Consort to sixth-century BC Chu ruler, King Ping

Bo Ying (伯嬴) was a consort to the sixth-century BCE Chu ruler, King Ping, and mother of his successor, King Zhao.

==Biography==
Bo Ying was a daughter of the ruler of Qin. The Biographies of Exemplary Women states that Bo Ying's father was Duke Mu of Qin, but he reigned nearly 100 years earlier than her husband King Ping of Chu, so it is generally accepted that she was a daughter of Duke Ai.

The Zuo zhuan and Shiji record that she was betrothed to the heir of Chu, but the official who negotiated her marriage, Fei Wuji, persuaded the Chu king to marry her himself. Bo Ying married the king on her arrival in Chu and later gave birth to a son named Xiong Zhen. Bo Ying's political marriage is one of very few to have been recorded between the Chu and Qin states.

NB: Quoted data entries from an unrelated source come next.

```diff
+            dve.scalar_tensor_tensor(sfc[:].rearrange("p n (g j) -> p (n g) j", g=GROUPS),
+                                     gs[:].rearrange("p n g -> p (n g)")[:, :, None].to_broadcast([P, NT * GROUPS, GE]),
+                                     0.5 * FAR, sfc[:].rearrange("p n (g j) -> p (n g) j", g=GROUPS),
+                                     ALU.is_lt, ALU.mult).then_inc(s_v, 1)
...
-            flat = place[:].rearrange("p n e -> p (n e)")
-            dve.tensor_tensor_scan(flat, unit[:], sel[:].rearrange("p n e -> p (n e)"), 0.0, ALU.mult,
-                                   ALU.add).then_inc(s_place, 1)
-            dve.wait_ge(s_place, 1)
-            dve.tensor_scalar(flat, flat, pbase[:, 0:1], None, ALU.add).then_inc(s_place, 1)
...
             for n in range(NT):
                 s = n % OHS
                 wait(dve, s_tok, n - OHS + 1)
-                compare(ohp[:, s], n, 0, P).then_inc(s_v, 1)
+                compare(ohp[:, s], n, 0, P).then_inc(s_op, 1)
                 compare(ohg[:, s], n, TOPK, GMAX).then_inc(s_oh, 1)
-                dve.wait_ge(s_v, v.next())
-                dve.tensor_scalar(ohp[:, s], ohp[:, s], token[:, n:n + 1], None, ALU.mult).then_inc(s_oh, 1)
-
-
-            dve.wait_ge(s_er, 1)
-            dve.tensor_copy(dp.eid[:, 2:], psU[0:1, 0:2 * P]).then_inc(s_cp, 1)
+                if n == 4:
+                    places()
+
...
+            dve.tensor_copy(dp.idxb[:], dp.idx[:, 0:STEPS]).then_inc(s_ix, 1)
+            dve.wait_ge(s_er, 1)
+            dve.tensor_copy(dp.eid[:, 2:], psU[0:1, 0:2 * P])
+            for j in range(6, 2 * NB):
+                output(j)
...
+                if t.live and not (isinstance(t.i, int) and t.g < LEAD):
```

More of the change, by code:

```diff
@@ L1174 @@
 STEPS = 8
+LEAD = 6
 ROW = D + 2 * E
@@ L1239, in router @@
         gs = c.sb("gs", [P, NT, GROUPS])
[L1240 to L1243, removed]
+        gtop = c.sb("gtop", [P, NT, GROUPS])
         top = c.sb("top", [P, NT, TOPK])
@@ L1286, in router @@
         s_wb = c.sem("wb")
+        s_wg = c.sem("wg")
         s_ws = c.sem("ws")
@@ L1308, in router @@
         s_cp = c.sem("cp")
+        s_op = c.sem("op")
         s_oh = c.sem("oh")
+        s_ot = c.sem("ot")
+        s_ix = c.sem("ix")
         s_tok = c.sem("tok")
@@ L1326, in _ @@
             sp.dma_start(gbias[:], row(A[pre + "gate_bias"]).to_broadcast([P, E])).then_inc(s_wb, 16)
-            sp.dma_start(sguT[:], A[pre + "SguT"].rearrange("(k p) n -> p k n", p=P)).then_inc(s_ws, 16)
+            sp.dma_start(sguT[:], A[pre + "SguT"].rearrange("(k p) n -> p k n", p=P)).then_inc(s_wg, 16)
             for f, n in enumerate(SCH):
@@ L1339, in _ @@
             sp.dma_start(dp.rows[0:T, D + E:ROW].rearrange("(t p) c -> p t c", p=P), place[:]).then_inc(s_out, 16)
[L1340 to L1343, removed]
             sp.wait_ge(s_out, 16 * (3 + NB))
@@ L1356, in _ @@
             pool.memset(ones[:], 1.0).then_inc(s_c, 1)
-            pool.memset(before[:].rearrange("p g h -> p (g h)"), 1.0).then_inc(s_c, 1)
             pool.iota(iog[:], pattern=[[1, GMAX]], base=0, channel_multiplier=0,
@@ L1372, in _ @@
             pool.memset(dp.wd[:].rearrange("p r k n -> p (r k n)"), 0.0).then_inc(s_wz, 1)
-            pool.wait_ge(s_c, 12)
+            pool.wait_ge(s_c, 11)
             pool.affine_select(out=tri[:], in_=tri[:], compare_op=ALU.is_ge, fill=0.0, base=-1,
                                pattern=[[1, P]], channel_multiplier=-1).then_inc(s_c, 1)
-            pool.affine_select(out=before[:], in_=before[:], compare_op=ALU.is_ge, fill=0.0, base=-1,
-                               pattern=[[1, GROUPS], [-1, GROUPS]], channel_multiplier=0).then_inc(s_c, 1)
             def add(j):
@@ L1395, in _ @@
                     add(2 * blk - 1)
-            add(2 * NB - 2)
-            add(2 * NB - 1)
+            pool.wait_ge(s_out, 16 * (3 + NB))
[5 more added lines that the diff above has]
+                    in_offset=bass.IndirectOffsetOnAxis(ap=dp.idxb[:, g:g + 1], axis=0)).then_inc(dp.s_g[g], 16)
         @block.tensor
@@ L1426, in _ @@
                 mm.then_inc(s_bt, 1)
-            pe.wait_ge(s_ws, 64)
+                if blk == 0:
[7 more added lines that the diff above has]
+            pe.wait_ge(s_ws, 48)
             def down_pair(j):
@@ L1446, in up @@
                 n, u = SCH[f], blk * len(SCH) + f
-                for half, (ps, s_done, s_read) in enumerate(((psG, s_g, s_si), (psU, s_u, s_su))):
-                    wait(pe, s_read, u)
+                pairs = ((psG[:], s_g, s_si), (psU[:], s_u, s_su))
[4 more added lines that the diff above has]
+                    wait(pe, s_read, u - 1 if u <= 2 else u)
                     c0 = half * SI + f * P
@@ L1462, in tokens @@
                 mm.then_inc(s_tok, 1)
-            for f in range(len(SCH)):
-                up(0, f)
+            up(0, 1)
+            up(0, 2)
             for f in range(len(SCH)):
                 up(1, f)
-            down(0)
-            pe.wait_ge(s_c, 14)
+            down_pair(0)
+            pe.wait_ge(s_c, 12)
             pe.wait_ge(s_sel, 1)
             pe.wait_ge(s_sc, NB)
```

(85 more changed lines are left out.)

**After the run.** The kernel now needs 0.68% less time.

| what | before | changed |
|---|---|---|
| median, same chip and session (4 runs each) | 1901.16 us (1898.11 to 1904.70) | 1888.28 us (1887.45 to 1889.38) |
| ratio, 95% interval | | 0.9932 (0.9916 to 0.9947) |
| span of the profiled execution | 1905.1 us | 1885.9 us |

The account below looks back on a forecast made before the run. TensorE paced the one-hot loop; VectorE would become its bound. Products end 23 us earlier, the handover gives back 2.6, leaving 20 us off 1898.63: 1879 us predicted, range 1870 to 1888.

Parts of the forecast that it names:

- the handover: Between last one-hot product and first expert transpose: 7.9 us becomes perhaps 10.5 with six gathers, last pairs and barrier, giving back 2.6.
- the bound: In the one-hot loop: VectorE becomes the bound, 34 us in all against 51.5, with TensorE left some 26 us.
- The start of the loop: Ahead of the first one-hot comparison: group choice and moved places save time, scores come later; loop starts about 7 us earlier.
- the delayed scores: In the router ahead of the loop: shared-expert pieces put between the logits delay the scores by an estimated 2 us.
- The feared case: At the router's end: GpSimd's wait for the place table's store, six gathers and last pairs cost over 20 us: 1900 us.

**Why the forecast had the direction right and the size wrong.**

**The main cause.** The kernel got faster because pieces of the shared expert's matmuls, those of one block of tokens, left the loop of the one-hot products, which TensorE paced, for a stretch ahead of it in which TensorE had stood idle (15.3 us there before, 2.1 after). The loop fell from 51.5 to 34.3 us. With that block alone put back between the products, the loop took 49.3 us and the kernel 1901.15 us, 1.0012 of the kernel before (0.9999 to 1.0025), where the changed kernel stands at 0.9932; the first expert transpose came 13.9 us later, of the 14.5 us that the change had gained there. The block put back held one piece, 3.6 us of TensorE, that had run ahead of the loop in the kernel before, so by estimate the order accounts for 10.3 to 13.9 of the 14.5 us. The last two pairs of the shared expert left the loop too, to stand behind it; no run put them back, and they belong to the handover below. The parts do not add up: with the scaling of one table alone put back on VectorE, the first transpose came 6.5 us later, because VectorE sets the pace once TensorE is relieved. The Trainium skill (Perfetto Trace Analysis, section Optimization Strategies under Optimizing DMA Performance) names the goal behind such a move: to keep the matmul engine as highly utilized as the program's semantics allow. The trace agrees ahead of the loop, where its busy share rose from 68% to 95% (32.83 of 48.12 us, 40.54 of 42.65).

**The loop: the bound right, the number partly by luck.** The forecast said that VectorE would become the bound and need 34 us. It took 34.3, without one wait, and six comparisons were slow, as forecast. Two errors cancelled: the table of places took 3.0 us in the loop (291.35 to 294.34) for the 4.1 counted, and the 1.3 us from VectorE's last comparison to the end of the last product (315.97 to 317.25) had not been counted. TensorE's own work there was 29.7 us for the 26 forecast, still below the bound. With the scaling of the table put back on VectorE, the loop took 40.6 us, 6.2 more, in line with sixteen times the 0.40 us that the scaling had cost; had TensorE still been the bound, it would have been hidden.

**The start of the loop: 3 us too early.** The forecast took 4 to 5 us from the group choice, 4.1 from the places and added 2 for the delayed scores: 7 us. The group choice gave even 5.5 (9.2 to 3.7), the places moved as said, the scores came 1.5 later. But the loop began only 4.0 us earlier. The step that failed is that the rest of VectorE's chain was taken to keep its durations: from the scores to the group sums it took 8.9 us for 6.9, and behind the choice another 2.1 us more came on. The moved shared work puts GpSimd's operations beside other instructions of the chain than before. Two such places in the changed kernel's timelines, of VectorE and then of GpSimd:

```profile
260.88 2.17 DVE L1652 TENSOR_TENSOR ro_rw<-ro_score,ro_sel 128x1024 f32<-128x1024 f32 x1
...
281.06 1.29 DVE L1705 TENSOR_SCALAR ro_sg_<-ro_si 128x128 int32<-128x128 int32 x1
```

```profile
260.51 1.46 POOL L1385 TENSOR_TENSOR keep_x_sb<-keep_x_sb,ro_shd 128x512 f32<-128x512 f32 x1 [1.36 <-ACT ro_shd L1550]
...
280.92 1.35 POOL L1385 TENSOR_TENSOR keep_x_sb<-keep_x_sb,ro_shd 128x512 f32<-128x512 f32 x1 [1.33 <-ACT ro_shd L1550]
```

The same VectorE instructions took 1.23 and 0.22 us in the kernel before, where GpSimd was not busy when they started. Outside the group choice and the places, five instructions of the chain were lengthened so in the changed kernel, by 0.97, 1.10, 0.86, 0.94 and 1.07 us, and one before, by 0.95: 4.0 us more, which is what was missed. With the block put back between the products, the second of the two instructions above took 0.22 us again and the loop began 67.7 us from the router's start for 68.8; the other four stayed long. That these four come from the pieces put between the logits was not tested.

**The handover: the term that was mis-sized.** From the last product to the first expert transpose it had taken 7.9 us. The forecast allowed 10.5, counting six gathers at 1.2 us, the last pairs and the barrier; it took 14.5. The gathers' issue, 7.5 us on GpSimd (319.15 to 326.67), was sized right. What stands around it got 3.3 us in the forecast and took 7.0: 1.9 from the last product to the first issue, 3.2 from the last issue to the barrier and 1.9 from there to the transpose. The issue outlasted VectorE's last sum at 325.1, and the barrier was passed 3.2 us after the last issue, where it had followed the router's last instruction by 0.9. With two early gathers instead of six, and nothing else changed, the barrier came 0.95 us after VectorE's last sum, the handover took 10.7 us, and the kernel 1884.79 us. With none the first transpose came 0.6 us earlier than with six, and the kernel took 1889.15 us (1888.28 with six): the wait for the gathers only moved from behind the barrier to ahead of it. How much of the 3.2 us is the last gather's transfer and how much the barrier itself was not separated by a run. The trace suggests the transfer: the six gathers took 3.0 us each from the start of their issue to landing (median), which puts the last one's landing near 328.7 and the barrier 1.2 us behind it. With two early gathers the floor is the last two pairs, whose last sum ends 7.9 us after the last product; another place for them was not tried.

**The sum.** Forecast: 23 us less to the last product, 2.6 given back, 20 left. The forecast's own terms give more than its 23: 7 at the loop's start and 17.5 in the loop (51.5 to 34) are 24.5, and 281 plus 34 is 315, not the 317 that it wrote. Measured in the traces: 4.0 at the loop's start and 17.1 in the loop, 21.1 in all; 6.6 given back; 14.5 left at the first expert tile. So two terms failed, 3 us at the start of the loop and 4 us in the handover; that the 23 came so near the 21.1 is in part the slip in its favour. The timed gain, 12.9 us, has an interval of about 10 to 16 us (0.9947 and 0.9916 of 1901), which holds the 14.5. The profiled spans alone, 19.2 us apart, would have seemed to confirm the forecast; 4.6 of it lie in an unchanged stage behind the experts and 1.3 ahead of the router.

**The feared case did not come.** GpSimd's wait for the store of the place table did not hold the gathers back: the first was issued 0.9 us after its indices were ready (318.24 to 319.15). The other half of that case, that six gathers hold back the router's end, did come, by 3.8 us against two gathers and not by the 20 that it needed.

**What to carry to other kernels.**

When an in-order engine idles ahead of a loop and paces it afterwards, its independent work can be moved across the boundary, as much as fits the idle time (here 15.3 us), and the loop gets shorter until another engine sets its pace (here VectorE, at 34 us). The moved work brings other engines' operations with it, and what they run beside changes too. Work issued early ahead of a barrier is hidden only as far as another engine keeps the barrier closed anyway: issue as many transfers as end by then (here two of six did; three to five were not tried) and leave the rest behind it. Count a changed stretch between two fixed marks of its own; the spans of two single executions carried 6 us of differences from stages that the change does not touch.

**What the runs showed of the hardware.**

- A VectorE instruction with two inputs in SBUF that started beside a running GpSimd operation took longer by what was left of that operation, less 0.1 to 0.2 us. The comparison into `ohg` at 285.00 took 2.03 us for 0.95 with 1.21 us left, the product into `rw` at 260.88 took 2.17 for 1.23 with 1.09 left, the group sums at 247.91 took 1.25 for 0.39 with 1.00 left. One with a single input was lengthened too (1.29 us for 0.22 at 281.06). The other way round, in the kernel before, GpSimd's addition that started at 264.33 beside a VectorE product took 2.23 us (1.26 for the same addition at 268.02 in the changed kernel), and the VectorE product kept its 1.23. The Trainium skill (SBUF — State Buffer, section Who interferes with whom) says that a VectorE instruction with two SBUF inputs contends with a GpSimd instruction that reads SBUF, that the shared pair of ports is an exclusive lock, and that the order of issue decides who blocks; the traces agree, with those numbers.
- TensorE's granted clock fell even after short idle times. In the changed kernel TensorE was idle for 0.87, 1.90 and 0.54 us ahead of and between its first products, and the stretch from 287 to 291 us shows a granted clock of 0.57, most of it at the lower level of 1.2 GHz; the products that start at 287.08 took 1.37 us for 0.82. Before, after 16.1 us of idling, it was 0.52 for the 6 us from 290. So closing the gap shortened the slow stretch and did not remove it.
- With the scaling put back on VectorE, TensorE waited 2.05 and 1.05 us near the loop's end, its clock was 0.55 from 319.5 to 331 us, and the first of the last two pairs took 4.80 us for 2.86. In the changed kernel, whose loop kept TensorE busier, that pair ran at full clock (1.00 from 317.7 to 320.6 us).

Bo Ying's son became king of Chu in 516 BCE. In 506, Helu of Wu captured the Chu capital, and Bo Ying's son fled with a younger sister. The Biographies of Exemplary Women records that Helu attempted to rape Bo Ying and other members of the harem, but Bo Ying resisted with a knife and lectured him on morality. Helu was ashamed and retreated, and Chu was later liberated by Qin.

==Family==
- Father: Duke Ai of Qin (536 — 501 BCE)
- Husband: King Ping of Chu (528 — 516 BCE)
  - Son: King Zhao of Chu (515 — 489 BCE)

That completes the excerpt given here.